Мэтью подождал, пока Поллард снова сел, как обмякшее соломенное чучело, и только потом продолжил разговор:
— Насколько я понимаю, мадам, доктор Годвин пользовался безукоризненной репутацией. Пусть даже он был врачом для дам из заведения Полли Блоссом. В конце концов, какой-то врач должен был эту работу делать?
— Да, но Джулиус Годвин слишком эту работу любил. Он практически жил там последние годы. Стал жалким пьяницей и почти сумасшедшим, все время проводил с теми, кого вы так великодушно и глупо назвали «дамами». Они демоны в облике женщин, и я молю Бога, чтобы дал мне увидеть до моего последнего вздоха, как Полли Блоссом бросят на судно, словно груду тряпья, и вышлют из этих колоний.
— Держим свои эмоции при себе, — посоветовал Поллард. Она его игнорировала.
— Терпеть не могу слабых мужчин, сэр, — сказала она Мэтью, и лицо ее чуть не перекосилось отвращением. — В те двери слабые мужчины и входят. Вы меня спрашиваете, почему я презираю Джулиуса Годвина — я вам отвечаю. К его услугам были многие достойные — и вполне красивые — вдовы, но он предпочел уйти к этим шлюхам. Пеннфорд мне говорил, что Годвин болен, и вот почему он пьет и тратит свои… свои силы на этих грязных созданий.
— Болен? — Мэтью уже не думал о ванне, мозг его лихорадочно работал, искал. — Вы хотите сказать, душевно?
— Я хочу сказать, что он давным-давно мог бы жениться, но он сам себя выбросил на помойку. Я вспоминаю, что, когда доктор Годвин сюда приехал, это был отличный уважающий себя врач. Порядочный человек. Приехал из Лондона, чтобы начать все сначала. И все у него было в порядке, пока не убила его собственная слабость.
— Мне казалось, что его убил Маскер, — вставил Мэтью.
— Маскер закончил работу, которую начала слабость Годвина, — был ответ. — Не знаю, может быть, Маскер — маньяк, возмущенный тем, где доктор Годвин раскладывал свои грязные инструменты.
Мэтью не стал уточнять. Поллард глядел с безразличным видом на корабли, карета приближалась к Большим Докам. Мэтью подумал, что Поллард, быть может, гадает сейчас: известно ли миссис Деверик, что один из ее адвокатов — такой же обожатель шлюх, как покойный Годвин? Похоже, что высший класс собрал у себя все деньги, а низший класс — вроде вдовы Шервин — все знания. Но конечно, если верить Григсби, многие клиенты Полли Блоссом проживают на Голден-хилл.
Мэтью подался вперед:
— Вы говорили, что доктор Годвин приехал из Лондона начать все сначала. Когда это было?
— Я полагаю, это было… не меньше пятнадцати лет назад. Скорее даже около двадцати.

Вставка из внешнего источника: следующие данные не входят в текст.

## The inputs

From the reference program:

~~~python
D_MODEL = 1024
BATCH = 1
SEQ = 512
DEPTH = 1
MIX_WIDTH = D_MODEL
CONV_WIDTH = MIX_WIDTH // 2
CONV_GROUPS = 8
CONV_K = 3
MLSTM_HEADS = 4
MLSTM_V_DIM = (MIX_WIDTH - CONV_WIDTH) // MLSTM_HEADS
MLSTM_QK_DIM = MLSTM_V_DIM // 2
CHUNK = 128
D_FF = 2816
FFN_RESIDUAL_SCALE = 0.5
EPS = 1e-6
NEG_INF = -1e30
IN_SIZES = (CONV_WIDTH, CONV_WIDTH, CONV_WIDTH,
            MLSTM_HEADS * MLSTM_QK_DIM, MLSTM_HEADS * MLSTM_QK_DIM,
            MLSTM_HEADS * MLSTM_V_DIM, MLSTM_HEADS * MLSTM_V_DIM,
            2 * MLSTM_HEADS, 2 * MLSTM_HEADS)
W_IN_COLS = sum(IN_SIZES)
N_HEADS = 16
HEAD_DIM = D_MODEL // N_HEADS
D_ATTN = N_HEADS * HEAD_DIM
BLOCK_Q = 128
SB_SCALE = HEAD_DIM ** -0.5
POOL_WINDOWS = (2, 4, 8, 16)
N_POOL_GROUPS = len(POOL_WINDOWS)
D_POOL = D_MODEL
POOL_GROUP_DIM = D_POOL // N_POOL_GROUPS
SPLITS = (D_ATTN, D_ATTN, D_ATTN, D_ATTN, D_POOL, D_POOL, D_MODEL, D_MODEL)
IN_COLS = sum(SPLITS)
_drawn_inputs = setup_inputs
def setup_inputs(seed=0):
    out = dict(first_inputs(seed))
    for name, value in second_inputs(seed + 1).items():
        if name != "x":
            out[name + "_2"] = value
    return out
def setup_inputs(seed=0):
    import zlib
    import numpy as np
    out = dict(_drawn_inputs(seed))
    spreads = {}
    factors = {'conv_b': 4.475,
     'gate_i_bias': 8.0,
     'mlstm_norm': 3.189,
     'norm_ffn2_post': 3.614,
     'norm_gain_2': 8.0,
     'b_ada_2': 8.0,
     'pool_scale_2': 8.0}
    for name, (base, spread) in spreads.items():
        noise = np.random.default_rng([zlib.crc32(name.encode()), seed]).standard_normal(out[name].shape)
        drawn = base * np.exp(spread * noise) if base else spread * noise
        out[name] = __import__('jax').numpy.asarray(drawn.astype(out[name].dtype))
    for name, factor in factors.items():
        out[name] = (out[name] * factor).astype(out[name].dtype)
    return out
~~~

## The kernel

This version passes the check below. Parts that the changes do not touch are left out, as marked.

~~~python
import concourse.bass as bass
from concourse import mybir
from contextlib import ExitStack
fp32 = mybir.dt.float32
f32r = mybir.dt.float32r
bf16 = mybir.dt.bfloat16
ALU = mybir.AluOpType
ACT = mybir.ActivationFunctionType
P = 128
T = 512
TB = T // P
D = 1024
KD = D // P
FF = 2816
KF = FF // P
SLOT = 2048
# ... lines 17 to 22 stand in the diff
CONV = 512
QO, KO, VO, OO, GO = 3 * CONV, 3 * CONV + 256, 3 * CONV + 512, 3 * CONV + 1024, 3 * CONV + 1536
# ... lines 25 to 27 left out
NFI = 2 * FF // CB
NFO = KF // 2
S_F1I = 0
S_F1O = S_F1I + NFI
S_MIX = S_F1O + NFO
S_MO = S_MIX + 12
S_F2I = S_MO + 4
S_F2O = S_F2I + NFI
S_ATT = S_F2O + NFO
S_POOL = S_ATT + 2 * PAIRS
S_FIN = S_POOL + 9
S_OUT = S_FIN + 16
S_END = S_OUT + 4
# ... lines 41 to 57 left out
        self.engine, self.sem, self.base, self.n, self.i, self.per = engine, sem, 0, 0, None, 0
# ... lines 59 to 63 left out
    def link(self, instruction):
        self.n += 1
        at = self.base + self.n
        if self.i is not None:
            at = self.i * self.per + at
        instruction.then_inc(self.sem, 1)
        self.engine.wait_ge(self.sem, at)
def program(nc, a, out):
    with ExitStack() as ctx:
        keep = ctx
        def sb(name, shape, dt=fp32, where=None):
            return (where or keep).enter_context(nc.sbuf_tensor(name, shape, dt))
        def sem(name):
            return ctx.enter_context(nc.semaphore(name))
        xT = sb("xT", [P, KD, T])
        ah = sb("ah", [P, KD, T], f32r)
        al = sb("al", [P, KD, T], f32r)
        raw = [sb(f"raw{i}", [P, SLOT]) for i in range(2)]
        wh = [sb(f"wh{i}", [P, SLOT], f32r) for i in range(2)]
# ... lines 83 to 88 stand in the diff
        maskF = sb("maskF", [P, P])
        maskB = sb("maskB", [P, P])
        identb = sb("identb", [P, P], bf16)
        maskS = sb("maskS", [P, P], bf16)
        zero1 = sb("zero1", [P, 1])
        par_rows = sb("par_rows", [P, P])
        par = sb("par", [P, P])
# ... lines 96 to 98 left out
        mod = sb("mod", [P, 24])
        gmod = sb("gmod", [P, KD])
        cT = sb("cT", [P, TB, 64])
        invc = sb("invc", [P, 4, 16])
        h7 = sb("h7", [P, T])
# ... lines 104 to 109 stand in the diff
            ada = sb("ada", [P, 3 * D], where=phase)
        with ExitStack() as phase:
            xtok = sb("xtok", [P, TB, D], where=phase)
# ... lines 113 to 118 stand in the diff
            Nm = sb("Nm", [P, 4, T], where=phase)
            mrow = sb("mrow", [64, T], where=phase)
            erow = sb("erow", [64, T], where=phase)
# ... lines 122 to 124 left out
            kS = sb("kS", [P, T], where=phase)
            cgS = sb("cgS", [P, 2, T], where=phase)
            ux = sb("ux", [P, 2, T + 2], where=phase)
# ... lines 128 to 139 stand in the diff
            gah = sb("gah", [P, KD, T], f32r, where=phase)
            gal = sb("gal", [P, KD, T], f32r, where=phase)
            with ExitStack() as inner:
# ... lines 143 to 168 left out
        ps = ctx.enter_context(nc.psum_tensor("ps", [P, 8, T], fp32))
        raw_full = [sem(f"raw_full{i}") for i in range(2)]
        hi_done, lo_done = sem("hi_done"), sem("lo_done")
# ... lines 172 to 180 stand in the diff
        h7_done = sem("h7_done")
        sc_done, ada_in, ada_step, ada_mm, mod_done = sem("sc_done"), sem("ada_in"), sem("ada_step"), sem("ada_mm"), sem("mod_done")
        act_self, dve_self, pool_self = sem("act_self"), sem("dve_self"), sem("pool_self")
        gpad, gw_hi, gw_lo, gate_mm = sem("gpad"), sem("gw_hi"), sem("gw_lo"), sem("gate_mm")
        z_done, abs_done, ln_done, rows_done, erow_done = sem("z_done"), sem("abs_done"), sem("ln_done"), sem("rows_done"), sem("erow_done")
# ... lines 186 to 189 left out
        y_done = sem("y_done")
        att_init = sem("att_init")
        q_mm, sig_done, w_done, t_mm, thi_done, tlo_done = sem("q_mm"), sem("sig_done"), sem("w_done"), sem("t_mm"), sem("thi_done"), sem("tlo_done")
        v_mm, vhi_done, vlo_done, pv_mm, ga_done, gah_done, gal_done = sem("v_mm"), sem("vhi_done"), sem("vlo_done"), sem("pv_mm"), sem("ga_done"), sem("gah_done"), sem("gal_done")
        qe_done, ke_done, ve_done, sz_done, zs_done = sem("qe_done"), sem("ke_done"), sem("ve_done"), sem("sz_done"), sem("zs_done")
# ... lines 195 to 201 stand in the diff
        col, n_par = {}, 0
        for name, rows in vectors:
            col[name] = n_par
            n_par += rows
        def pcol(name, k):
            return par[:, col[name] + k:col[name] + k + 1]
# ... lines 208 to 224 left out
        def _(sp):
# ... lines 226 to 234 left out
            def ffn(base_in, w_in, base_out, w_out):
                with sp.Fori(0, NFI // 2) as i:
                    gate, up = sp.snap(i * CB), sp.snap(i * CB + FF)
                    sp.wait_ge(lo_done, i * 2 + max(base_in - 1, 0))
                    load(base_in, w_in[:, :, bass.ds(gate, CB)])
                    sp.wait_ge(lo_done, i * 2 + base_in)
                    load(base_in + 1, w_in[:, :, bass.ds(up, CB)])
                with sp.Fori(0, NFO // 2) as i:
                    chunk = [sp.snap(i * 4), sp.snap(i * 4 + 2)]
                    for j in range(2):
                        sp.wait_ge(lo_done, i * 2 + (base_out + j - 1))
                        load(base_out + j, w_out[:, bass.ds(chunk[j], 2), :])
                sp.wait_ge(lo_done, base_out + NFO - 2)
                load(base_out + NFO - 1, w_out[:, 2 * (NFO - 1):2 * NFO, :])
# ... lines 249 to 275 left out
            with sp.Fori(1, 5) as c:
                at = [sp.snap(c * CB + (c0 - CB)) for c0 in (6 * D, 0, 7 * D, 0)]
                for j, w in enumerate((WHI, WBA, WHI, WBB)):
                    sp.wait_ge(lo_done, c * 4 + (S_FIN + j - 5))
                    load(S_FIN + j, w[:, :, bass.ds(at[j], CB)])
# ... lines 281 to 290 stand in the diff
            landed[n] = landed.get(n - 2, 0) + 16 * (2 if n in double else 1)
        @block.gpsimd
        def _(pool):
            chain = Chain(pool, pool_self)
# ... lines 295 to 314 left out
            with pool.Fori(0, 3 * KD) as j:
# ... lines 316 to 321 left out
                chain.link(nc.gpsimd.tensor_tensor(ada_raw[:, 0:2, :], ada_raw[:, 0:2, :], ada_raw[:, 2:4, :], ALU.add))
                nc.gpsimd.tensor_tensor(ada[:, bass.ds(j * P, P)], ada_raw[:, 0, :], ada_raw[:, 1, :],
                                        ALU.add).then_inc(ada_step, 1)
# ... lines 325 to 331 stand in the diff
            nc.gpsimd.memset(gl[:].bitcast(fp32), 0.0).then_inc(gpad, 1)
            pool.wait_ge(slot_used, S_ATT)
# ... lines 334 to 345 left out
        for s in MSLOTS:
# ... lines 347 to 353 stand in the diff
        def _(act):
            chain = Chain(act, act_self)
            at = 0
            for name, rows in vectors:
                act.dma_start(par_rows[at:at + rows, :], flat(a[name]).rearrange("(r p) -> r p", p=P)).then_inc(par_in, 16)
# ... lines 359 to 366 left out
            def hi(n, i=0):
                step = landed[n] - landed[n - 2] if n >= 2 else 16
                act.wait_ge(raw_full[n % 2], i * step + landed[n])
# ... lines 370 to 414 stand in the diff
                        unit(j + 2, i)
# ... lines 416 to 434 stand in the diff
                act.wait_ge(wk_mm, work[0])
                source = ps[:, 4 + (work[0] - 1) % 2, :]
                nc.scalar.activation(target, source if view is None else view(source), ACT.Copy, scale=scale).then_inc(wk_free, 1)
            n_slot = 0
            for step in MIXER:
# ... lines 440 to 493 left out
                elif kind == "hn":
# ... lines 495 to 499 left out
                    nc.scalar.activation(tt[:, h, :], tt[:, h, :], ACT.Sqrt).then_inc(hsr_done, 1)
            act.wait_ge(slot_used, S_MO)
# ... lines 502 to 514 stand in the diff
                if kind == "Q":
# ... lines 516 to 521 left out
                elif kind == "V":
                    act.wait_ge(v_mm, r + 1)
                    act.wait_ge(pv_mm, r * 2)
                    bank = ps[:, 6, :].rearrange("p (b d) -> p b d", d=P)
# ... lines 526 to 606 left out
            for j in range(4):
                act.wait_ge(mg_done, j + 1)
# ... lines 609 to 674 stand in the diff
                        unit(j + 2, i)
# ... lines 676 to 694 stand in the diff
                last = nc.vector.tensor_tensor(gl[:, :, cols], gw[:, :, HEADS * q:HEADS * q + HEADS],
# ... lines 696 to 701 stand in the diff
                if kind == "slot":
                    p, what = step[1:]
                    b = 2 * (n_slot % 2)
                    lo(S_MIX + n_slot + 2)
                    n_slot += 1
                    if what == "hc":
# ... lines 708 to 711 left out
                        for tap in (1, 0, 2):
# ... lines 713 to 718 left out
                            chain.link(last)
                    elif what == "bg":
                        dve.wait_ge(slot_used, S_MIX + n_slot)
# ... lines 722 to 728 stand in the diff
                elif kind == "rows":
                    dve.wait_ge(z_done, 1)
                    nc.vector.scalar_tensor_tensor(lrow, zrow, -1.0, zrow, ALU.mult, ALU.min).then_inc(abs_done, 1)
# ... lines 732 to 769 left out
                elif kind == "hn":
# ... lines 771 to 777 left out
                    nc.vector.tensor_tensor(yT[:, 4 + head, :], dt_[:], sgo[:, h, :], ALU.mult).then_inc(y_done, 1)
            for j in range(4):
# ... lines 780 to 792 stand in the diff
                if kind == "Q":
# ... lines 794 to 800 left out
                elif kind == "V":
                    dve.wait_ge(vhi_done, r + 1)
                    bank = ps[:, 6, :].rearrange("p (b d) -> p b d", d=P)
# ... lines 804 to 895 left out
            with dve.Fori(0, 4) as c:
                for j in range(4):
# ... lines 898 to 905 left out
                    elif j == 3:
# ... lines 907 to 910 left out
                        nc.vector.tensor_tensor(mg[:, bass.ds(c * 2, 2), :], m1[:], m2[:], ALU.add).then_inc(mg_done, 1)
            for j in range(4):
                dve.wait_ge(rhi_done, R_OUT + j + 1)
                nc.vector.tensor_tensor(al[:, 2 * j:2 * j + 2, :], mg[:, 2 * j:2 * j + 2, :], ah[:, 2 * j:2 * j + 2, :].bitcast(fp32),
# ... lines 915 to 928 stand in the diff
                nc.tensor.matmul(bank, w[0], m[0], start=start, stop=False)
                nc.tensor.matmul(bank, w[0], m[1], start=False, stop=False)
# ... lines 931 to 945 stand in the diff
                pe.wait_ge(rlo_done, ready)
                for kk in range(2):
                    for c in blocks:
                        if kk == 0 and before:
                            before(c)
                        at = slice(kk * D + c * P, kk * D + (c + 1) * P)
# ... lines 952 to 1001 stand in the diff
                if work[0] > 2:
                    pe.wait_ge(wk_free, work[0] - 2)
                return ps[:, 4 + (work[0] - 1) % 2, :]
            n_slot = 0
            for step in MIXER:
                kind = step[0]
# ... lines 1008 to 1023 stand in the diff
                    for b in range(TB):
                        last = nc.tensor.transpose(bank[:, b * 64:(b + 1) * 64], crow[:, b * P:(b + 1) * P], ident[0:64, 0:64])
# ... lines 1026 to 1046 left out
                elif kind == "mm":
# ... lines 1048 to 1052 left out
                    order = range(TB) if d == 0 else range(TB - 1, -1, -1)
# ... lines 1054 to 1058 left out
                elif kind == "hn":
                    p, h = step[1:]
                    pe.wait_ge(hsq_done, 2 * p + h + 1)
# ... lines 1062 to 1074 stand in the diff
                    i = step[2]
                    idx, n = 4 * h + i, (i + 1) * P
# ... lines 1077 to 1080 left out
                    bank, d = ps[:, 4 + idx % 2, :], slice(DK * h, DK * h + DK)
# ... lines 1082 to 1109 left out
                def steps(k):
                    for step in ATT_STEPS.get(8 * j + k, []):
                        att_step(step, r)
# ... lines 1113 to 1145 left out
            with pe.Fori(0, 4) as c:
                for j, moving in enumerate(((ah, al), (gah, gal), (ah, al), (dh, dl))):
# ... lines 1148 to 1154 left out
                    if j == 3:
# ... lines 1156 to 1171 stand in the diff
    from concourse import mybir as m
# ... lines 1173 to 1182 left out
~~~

— А начать сначала — после чего?
— Я точно не знаю. Это фраза, которую сказал Пеннфорд. Но все знали, что жена Годвина умерла от лихорадки, когда они оба были очень молоды. Он об этом рассказывал всему городу. Может быть, отчасти поэтому он превратился в пьяную развалину, но сочувствия у меня к нему нет.
В наступившем молчании Мэтью обдумывал ее последние слова. Поллард вышел из транса:
— Где вас высадить, Корбетт?
— Эбен Осли, — сказал Мэтью. — Что вы о нем можете сказать?
Миссис Деверик презрительно фыркнула — и близко не как леди.
— Вы были воспитанником в этом приюте, как сообщил мне мистер Поллард, и я удивлена, что вы не знаете, какие о нем ходили слухи. Что он был… я вряд ли могу произнести это слово. Он позволял себе вольности со своими воспитанниками. Разве вы об этом не слышали? Пеннфорд его презирал и говорил, что если бы хоть один из воспитанников вышел против него свидетельствовать о таких мерзостях, он бы сам повесил этого гнусного язычника прямо перед Сити-холлом.